- Ну да, все равно. Философ?
- Да.
-- Вы почему арестованы?
Астафьев улыбнулся:
- Это вам знать лучше.
- Я и знаю. А вы как думаете?
- Думаю, что арестован я так, зря, нипочему.
-- Значит, вы думаете, чтомы зря арестовываем?
Астафьев искренне рассмеялся.
- Думаю, что случается; из двадцати человек - девятнадцать наверное.

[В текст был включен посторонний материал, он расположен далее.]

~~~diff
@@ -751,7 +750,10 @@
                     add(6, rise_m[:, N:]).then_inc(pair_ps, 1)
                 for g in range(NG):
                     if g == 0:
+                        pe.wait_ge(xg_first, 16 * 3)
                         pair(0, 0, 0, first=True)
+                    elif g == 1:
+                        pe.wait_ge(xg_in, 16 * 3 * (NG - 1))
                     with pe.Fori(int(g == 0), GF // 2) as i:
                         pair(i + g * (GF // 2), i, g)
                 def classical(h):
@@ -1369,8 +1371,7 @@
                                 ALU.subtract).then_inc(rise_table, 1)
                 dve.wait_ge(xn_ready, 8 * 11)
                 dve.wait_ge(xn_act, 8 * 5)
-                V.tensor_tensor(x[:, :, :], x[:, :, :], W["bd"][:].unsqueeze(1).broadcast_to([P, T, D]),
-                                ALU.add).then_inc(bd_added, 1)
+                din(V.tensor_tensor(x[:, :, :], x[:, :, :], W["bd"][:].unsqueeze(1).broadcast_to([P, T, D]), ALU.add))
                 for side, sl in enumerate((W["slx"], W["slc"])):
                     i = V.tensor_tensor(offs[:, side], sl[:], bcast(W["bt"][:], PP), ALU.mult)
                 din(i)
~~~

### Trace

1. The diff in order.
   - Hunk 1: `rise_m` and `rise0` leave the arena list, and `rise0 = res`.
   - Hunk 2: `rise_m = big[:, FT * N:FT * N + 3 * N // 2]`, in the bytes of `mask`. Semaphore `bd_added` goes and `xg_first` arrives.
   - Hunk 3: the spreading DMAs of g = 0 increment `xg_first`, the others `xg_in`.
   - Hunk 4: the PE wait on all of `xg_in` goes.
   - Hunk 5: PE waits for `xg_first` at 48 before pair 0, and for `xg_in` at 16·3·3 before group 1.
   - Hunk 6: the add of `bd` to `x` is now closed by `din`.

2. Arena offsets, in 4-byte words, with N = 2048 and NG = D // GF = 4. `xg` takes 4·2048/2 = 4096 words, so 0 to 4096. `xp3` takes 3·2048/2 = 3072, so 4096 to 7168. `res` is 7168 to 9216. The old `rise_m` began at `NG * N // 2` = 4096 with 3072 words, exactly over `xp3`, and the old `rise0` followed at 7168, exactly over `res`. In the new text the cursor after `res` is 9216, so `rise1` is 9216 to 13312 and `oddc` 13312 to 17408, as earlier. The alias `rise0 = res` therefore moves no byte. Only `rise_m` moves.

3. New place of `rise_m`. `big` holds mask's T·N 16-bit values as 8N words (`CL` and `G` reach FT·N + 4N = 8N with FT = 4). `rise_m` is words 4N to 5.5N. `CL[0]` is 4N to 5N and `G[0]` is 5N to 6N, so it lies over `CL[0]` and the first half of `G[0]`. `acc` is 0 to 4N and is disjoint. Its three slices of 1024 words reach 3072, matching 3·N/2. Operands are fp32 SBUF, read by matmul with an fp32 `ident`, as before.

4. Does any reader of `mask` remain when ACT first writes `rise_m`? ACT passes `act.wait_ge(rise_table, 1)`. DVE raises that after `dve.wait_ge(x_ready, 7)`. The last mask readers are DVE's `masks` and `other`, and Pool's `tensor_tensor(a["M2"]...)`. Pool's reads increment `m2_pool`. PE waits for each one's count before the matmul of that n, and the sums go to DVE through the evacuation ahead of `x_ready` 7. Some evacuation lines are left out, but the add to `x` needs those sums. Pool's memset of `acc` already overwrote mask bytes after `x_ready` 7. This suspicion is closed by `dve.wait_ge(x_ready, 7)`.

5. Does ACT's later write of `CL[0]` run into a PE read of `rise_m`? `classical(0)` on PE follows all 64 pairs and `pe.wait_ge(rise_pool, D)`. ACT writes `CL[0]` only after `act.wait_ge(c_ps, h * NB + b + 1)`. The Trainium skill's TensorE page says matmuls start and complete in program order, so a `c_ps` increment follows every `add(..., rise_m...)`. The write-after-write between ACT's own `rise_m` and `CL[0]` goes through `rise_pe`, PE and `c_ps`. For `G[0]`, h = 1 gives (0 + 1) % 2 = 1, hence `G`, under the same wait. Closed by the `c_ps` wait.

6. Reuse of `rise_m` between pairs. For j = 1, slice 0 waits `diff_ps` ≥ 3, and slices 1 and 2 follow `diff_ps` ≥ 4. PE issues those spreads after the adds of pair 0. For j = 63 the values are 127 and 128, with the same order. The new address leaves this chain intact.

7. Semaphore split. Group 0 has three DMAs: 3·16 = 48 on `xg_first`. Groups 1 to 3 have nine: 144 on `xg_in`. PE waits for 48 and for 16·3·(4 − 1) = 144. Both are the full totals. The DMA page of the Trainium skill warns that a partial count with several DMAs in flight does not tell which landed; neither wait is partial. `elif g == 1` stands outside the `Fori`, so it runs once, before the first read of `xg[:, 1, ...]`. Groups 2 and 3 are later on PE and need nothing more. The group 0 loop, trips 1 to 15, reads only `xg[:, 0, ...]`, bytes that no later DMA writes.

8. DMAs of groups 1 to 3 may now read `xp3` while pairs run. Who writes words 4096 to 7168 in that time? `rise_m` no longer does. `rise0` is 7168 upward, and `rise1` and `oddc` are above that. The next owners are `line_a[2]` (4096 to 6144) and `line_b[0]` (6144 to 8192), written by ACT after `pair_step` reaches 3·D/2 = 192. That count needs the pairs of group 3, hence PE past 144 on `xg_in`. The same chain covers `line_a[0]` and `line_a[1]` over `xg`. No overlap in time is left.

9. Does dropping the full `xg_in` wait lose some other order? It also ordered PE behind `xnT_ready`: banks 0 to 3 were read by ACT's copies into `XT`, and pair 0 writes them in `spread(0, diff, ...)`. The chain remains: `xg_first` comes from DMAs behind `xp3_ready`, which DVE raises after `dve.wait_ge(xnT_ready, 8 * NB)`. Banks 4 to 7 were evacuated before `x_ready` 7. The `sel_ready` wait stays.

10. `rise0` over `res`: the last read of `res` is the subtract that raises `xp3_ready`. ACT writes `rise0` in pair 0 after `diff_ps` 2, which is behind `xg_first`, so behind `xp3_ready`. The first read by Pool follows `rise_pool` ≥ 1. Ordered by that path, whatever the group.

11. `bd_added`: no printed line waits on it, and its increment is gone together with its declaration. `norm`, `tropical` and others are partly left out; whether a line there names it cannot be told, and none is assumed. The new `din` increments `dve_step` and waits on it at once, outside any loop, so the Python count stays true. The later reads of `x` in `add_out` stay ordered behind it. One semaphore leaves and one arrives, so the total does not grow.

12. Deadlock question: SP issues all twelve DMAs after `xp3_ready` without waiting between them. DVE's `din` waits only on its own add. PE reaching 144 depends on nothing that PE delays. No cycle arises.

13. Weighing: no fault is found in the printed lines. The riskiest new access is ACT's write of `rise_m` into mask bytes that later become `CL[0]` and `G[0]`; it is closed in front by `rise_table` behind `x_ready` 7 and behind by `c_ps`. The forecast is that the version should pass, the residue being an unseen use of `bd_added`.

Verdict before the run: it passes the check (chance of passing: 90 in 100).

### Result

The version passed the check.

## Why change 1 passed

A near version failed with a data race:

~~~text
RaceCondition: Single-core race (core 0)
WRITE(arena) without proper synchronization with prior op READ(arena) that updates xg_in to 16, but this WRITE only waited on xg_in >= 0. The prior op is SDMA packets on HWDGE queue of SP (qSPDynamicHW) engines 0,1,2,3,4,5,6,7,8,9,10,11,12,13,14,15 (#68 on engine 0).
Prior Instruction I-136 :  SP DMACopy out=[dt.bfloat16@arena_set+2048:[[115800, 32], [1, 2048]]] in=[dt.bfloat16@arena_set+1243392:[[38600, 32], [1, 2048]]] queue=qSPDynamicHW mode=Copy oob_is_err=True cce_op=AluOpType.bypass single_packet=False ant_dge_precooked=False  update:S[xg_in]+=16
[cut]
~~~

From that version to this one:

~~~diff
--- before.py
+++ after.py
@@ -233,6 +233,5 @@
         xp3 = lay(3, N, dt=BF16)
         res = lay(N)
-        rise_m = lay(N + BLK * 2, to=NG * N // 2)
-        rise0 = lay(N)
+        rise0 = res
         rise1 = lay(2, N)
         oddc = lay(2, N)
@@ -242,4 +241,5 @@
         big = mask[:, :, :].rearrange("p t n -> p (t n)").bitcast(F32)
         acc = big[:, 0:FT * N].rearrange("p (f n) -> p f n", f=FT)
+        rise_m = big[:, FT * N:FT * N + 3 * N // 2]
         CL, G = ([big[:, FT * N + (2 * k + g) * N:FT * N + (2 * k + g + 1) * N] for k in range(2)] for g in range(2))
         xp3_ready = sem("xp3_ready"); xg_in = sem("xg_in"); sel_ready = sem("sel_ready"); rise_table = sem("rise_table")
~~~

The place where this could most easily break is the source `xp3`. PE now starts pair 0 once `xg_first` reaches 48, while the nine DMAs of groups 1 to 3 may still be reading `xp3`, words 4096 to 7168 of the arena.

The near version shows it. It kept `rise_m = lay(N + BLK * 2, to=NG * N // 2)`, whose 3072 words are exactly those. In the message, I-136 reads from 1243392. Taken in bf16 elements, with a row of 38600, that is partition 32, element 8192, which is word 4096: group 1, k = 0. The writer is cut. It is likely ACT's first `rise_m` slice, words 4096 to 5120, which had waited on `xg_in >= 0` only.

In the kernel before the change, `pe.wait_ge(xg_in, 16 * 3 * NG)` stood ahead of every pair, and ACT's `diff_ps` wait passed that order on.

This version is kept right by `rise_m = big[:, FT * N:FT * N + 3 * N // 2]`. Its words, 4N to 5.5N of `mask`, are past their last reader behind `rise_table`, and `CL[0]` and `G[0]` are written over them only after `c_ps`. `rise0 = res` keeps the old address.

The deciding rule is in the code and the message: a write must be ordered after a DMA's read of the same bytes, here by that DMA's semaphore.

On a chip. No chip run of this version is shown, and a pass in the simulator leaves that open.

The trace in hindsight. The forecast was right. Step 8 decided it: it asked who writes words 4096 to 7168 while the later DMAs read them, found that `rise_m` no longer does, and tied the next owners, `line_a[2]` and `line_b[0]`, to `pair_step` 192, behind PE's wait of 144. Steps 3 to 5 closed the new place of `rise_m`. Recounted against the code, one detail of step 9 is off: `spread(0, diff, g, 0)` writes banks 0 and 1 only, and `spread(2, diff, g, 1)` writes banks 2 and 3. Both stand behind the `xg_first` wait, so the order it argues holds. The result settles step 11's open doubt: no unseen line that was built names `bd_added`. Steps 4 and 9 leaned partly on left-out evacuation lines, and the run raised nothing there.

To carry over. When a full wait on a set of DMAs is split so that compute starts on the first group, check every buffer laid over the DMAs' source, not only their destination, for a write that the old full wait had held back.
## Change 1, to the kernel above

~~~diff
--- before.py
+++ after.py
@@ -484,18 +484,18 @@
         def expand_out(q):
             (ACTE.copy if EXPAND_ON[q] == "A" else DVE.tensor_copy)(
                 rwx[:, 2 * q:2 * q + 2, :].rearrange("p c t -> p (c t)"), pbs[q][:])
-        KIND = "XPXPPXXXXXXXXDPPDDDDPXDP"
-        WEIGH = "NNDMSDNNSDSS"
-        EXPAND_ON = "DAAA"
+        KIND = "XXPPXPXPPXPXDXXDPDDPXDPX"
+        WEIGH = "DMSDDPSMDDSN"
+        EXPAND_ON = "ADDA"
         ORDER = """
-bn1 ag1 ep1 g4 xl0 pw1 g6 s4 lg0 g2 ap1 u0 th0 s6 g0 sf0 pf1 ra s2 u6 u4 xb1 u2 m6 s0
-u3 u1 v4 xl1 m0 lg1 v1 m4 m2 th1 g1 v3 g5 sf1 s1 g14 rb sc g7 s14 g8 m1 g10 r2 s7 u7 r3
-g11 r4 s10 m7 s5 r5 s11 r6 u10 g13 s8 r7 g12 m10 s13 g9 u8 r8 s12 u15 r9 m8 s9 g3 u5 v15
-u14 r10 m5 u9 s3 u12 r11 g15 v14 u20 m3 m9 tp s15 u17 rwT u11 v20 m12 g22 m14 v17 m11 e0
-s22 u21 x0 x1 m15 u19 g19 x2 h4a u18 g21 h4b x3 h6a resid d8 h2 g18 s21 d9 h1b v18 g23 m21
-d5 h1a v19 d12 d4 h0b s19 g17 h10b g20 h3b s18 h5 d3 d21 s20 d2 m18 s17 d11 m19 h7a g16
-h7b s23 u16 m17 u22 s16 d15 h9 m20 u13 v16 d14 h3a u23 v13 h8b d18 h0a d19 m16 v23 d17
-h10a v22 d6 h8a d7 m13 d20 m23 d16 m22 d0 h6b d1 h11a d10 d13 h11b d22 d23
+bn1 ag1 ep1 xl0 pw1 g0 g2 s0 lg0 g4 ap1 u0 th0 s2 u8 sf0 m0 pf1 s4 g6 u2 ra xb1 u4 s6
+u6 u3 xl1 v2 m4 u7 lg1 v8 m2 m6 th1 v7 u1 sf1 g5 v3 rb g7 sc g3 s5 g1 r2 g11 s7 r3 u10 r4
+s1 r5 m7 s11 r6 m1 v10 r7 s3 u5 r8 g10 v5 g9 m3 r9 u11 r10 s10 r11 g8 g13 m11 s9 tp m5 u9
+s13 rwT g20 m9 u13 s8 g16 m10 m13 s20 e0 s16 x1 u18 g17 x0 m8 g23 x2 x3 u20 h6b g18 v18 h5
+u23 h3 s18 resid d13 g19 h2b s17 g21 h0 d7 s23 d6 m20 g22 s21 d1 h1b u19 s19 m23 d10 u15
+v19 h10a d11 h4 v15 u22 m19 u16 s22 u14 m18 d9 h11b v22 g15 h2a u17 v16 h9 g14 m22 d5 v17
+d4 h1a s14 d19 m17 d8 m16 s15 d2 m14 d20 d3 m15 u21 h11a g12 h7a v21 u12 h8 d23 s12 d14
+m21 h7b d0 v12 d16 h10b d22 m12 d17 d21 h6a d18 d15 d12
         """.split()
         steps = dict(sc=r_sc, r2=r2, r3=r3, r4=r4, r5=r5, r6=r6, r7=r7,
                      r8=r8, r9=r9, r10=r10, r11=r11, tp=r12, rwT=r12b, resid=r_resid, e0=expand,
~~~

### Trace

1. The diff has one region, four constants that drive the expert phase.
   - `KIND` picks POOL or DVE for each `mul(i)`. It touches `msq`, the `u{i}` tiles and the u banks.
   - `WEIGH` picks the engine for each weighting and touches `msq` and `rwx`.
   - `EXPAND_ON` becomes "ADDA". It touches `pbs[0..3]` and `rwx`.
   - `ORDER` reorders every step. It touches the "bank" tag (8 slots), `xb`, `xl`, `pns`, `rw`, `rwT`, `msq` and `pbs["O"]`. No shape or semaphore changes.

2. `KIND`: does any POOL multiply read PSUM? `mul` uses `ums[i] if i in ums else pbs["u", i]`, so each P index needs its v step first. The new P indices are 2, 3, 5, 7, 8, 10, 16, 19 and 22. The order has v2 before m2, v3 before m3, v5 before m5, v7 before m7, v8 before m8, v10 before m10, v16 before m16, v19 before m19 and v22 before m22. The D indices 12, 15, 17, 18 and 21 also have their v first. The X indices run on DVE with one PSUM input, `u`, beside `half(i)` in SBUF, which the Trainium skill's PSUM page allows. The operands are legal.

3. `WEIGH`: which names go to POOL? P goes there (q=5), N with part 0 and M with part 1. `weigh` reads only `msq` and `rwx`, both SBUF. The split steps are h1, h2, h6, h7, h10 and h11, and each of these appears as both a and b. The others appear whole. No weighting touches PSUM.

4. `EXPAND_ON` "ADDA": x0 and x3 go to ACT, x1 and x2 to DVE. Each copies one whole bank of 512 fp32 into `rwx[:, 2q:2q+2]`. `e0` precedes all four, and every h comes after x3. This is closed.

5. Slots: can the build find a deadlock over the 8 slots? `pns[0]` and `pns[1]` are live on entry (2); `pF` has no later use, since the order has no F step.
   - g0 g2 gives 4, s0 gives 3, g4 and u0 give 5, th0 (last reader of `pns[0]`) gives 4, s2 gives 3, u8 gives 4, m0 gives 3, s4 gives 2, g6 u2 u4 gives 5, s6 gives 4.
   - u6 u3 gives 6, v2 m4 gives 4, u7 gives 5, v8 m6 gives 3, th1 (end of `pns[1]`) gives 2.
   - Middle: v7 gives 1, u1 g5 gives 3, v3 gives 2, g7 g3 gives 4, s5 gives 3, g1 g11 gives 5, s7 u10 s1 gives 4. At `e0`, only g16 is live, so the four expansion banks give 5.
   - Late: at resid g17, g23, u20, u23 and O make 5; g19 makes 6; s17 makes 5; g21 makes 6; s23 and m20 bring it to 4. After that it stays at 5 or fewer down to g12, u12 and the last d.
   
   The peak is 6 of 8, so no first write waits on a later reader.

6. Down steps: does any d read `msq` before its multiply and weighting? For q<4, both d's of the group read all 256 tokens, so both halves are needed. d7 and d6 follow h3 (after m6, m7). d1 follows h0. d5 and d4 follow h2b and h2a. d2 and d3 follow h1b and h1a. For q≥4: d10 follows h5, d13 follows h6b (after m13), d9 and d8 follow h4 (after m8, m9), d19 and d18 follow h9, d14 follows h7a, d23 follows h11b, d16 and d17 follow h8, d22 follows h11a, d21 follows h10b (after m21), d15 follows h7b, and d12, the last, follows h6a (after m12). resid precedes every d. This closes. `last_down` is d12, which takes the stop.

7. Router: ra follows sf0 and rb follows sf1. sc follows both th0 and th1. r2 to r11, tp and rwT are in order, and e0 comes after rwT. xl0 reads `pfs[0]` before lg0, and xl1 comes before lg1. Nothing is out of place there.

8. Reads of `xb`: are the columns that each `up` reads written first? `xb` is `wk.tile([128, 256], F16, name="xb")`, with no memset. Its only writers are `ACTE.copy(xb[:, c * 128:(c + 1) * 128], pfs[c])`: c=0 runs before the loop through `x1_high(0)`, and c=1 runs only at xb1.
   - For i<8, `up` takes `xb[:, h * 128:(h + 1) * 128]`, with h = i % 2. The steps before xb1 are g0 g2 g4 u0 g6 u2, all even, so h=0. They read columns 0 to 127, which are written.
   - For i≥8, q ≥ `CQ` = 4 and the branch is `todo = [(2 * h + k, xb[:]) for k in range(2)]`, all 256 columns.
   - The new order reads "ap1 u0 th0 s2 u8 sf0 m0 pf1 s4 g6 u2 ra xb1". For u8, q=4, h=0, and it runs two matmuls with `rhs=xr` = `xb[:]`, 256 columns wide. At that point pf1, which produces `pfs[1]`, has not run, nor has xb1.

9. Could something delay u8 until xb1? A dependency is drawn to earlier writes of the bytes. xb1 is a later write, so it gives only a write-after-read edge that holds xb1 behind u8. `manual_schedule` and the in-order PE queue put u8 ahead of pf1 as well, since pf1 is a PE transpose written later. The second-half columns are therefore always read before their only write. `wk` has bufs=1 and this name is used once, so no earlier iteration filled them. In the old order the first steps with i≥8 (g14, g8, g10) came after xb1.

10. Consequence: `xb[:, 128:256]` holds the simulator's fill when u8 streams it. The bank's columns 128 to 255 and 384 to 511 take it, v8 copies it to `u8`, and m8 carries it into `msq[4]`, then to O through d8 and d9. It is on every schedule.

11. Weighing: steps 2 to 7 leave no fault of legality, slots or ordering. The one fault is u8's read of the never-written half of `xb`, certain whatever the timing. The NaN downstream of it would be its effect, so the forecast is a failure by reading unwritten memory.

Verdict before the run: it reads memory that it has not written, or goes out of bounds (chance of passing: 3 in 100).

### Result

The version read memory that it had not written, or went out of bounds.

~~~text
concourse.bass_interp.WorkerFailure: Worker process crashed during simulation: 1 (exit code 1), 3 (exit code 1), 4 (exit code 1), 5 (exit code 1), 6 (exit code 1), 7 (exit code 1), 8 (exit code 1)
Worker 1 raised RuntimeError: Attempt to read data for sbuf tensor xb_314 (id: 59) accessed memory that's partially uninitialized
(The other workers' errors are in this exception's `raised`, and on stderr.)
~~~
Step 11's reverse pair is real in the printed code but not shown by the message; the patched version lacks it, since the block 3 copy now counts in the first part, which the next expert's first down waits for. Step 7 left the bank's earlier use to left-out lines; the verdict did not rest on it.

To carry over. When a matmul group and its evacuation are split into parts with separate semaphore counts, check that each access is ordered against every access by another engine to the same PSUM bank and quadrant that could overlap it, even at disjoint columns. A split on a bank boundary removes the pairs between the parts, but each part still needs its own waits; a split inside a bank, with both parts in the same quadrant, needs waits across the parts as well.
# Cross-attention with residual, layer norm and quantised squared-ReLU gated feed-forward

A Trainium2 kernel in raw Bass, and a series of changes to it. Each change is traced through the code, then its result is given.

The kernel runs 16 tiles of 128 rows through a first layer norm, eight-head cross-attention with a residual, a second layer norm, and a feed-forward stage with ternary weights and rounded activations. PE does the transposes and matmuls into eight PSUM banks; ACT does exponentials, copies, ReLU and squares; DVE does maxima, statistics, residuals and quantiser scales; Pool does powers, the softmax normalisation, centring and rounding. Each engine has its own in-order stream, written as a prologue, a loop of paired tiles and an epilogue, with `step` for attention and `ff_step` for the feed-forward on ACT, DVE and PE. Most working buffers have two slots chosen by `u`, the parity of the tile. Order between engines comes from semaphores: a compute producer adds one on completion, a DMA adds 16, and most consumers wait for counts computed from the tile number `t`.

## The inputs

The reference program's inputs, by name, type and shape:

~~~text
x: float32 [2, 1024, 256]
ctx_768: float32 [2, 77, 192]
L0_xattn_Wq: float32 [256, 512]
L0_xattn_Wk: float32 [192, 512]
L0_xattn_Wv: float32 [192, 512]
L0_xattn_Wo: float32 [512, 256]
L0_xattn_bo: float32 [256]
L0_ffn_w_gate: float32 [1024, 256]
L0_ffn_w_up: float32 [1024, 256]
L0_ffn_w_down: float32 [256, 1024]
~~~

- Напрасно так думаете. Ошибки, конечно, возможны, но ошибки исправляются. Нам приходится быть осторожными, так как советская власть окружена врагами. Пусть лучше десяток людей посидит напрасно, чем упустить одного врага. Вы этого не думаете?
- Нет, не думаю. Я думаю как раз наоборот: лучше упустить виновного, чем лишить свободы десятерых.
- Ну, мы думаем иначе. Пролетариат не для того завоевывал власть, чтобы рисковать ею из-за интеллигентских сентиментальностей. Пока советская власть окружена врагами...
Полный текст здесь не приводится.